Lazarus Group: Details have been made public of an attack campaign carried out by the Lazarus Group, attributed to the government of North Korea. The attack targeted European aerospace and military contract companies for espionage purposes and was later repurposed for financial theft. The operation, dubbed Operation In(ter)caption, targeted employees through LinkedIn job recruitment profiles and private messages. Lazarus Group members conducted fake job interviews with employees at target organizations and used malicious documents to compromise their targets. The documents supposedly contained salary and job information about the jobs they were applying for; in reality the documents contained tools used by Lazarus Group to gain a foothold on victim’s systems.
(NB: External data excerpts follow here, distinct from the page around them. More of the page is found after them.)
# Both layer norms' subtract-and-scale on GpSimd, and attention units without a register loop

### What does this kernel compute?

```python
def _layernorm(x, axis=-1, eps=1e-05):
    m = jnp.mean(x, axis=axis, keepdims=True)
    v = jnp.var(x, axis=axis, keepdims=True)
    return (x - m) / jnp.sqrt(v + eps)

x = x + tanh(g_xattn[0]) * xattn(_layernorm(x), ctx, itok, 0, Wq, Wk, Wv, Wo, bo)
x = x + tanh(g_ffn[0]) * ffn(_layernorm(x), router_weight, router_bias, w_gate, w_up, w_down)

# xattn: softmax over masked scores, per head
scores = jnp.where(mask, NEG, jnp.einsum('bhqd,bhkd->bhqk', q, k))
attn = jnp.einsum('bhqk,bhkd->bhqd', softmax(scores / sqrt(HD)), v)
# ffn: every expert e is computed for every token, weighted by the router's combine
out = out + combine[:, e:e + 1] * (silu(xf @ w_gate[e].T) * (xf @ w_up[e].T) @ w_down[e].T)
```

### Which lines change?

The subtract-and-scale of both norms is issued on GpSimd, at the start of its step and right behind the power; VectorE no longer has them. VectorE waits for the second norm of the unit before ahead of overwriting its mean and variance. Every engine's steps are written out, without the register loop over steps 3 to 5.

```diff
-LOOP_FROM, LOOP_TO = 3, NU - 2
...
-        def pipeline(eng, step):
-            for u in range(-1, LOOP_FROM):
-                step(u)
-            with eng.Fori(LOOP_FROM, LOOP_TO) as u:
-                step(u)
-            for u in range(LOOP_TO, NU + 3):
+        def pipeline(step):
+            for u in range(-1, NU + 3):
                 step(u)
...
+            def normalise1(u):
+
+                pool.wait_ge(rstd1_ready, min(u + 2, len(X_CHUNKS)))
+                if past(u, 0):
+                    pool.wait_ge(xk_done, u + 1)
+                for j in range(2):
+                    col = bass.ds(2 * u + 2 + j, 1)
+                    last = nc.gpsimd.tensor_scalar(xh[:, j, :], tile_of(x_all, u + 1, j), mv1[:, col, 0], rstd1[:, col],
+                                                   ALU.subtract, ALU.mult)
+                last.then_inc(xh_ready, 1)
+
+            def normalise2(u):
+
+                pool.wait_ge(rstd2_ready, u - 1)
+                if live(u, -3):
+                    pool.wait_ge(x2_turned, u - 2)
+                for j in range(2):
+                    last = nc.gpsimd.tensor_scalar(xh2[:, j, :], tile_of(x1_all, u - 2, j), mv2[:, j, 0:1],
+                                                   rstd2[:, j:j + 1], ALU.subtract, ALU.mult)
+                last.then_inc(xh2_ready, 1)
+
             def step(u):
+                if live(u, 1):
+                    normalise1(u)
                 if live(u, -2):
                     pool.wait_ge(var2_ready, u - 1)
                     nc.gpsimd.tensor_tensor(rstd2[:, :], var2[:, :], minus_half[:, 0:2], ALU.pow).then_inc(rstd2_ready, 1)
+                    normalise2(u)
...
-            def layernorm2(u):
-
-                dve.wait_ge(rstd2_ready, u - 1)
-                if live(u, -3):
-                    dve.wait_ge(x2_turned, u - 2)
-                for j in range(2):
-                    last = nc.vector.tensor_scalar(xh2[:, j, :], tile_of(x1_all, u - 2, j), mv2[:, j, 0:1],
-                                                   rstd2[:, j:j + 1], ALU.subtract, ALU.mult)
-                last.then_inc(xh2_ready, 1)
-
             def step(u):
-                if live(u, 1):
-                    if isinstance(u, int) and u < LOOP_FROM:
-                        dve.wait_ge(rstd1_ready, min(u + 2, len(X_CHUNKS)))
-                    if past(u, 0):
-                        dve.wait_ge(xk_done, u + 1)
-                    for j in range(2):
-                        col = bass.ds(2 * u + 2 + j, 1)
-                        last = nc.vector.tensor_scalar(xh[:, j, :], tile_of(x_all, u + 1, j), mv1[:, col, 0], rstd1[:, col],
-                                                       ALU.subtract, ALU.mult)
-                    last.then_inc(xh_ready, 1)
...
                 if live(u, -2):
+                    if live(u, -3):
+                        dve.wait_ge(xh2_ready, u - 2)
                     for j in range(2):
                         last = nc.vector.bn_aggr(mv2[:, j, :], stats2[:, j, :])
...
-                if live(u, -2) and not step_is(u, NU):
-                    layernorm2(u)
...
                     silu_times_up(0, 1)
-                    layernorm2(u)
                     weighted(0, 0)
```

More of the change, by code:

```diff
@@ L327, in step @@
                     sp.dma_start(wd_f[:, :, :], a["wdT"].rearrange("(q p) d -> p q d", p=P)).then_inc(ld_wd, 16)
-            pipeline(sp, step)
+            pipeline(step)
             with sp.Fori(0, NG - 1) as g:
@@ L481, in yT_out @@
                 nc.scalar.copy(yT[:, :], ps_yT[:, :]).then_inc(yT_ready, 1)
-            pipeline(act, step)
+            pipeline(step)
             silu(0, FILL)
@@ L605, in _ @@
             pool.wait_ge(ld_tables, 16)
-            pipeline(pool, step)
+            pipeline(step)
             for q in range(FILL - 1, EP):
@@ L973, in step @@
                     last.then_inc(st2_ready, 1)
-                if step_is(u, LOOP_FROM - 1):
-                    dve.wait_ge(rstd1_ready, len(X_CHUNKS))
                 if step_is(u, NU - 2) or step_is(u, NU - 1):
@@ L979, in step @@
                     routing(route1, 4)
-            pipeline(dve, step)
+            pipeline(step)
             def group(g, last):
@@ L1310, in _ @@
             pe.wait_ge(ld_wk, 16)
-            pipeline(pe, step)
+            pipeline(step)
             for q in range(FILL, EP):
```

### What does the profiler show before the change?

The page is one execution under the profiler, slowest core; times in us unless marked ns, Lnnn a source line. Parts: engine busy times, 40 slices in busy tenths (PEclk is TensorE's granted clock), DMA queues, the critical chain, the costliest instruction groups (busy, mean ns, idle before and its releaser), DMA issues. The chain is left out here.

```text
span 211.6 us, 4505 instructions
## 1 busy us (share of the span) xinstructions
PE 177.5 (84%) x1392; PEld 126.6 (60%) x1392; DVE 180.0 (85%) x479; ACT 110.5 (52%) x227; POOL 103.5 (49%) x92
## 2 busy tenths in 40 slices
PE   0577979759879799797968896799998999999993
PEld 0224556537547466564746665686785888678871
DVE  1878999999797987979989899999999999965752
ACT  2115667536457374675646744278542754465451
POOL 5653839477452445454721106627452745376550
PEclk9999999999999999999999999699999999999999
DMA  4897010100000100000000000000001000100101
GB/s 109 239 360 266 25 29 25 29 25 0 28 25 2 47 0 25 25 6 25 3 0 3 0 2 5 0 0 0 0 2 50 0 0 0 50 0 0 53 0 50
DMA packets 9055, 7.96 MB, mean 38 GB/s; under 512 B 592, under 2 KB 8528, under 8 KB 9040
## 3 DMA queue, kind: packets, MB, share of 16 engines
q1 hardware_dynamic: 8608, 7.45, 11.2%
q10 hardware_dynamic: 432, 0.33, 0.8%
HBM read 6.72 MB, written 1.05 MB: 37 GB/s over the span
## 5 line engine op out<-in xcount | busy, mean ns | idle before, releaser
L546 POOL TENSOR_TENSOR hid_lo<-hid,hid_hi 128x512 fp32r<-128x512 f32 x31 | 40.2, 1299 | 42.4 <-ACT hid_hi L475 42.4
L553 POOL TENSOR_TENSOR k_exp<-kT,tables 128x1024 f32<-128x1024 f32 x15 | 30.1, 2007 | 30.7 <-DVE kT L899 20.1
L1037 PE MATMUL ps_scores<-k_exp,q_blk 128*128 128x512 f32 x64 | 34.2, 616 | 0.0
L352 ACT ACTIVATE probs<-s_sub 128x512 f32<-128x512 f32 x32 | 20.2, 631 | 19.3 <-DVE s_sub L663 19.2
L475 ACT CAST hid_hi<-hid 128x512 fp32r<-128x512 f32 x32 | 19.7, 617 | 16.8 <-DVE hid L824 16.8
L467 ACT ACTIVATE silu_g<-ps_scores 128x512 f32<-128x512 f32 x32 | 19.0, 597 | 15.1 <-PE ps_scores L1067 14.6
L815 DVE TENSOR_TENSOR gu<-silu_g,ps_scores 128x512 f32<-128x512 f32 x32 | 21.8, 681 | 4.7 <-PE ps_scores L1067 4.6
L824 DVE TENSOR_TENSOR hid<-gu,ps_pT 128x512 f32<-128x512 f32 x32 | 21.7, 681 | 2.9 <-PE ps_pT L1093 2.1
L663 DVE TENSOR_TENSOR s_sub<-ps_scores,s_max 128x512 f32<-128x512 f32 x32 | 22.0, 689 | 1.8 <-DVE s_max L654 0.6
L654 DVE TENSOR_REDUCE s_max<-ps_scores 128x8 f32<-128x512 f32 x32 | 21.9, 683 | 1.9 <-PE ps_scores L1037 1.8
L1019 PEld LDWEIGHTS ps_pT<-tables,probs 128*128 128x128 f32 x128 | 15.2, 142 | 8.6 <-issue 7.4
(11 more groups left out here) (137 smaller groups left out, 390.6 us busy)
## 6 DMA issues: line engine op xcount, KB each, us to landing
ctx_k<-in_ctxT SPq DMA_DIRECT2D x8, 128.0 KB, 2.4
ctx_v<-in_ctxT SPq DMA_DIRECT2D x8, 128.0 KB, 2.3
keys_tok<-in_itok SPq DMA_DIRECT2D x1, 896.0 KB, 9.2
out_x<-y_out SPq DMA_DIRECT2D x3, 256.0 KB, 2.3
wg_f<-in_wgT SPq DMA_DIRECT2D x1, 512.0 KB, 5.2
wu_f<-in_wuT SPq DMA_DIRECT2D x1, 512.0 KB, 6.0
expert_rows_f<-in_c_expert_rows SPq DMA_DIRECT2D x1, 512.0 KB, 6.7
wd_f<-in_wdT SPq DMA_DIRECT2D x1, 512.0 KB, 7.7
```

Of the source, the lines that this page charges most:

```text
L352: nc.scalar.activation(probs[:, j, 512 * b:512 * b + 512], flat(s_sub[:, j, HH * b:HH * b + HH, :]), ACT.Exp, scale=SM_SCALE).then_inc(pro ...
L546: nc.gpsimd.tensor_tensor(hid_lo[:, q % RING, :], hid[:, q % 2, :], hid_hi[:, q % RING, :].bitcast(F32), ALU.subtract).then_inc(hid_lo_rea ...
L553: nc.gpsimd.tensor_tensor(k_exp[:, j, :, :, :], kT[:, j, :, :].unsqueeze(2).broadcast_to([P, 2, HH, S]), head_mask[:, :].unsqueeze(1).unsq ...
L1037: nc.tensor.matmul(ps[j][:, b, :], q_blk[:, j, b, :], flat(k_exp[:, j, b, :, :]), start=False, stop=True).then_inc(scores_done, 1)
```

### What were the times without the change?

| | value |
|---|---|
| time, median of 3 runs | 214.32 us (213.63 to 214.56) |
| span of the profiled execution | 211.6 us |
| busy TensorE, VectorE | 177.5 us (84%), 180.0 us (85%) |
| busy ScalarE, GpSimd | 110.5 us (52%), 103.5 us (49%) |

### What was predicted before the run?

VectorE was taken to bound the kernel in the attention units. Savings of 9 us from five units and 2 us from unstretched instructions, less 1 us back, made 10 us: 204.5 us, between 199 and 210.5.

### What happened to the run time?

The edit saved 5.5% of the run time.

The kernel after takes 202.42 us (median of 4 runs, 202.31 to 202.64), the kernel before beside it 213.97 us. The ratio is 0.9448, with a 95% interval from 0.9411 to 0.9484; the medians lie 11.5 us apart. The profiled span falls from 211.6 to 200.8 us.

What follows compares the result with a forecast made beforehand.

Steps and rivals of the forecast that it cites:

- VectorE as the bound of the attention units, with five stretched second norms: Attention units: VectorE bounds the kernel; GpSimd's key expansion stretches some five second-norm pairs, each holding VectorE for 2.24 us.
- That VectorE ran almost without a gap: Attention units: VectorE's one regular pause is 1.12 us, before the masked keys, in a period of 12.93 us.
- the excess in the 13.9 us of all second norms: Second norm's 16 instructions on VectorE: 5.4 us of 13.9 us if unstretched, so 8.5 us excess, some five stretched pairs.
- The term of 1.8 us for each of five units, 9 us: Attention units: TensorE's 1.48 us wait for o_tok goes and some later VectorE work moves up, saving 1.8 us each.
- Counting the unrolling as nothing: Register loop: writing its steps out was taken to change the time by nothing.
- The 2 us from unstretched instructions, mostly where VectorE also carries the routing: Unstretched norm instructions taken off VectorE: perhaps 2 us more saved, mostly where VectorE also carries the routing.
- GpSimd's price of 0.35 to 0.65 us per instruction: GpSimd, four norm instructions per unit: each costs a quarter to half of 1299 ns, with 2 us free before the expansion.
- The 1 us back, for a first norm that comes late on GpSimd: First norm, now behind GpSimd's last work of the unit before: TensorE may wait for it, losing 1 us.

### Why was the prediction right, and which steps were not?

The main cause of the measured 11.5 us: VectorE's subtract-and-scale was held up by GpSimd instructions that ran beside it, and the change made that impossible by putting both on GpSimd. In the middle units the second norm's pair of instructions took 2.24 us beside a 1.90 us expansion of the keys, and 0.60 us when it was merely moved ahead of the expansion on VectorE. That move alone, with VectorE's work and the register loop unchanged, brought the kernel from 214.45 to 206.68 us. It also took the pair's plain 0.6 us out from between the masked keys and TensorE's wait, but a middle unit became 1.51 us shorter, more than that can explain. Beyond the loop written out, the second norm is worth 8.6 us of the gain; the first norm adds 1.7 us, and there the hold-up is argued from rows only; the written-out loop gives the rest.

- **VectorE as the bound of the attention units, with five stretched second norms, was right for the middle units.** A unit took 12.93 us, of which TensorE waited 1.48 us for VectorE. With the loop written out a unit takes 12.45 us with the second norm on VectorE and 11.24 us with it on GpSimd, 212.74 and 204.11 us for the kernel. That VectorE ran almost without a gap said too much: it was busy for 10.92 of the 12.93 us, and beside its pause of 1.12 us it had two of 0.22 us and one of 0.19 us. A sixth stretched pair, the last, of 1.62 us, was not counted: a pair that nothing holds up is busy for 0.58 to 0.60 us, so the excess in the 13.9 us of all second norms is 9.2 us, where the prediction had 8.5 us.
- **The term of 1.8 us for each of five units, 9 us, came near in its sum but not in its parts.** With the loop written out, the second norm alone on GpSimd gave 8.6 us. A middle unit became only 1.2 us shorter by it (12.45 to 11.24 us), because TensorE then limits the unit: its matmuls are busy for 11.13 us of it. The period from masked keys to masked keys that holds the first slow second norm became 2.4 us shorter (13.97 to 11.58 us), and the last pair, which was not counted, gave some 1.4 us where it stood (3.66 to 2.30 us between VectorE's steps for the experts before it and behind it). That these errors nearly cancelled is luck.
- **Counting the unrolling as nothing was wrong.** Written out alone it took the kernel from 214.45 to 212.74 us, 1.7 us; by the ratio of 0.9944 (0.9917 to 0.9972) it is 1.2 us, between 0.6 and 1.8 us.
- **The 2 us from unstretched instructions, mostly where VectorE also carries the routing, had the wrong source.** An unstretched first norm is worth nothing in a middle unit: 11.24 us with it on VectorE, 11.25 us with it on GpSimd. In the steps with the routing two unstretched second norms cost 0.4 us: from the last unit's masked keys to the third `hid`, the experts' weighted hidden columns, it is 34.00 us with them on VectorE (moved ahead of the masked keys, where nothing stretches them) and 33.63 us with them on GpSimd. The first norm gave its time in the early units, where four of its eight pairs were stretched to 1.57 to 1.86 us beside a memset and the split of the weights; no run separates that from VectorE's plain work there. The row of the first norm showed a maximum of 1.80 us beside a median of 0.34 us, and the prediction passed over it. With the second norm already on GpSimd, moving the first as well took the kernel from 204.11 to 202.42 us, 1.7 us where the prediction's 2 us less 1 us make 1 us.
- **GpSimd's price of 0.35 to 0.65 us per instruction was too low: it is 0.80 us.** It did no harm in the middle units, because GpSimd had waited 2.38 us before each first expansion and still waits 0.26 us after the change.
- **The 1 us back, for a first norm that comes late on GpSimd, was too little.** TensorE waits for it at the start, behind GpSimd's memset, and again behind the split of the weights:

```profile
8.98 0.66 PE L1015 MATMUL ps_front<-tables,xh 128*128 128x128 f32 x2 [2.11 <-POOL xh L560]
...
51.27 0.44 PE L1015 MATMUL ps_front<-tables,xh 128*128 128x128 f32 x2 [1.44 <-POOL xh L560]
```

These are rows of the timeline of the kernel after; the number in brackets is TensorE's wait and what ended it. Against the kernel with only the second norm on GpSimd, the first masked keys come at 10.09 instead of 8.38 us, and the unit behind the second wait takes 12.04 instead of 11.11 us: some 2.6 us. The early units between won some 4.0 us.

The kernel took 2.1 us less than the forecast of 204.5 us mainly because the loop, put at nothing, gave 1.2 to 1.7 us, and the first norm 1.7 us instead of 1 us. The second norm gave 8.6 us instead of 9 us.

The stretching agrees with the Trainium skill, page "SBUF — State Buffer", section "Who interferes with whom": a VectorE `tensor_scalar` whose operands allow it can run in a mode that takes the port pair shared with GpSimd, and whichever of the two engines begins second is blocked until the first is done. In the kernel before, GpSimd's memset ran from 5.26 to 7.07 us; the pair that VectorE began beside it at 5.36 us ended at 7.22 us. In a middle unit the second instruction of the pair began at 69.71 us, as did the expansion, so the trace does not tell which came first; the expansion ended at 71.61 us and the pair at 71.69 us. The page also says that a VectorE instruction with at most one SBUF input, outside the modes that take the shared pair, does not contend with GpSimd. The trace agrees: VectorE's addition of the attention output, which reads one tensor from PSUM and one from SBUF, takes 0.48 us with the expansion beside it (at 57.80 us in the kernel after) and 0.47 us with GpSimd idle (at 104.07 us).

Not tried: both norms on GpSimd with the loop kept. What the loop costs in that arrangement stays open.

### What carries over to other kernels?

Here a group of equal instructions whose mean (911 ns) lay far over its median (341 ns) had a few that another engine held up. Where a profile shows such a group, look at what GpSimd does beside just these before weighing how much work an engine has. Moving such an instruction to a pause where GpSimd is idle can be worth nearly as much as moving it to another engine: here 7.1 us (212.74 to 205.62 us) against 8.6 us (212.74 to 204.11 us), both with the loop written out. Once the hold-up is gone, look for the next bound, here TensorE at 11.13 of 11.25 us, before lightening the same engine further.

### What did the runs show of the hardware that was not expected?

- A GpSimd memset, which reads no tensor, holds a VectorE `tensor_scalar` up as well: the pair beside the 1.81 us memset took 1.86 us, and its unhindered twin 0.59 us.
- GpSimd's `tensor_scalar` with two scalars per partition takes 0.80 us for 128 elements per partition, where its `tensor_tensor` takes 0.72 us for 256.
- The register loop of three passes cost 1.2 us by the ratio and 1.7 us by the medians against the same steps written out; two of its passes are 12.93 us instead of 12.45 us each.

The operation, which took place between September and December of 2019, targeted victim’s Active Directory (AD) servers to obtain lists of employees and system administrators, and later carried out brute-force attacks on administrator accounts. Following the completion of the campaign, the group chose to carry out scam attempts on the victim organizations’ business partners. Lazarus Group looked through their victims’ email inboxes for unpaid invoices and then followed up on those emails. In the follow up communications the group urged the recipients to pay, but to accounts controlled by Lazarus Group. Luckily the group’s attempt to carry out their thefts through business email compromise (BEC) were unsuccessful, as many of the targets noticed that something was “off” about the follow-up emails.

Analyst Notes

Analyst Note: This is not the first time that Lazarus Group has utilized fake job postings and interviews in an attempt to target the employees of targeted organizations. Lazarus Group utilized a similar method to target financial institutions in Central and South America. While it is not surprising that Lazarus Group would be caught attempting to carry out an operation for financial gain, this is the first time they have been seen using BEC to attempt to redirect payments through email messages. Lazarus Group has traditionally looked to gain a foothold in target networks through initially compromising employees. Endpoint Detection and Response (EDR) can provide the early detection needed to identify intrusions like these before they are able to spread through the network and establish footholds in more vital parts of the network.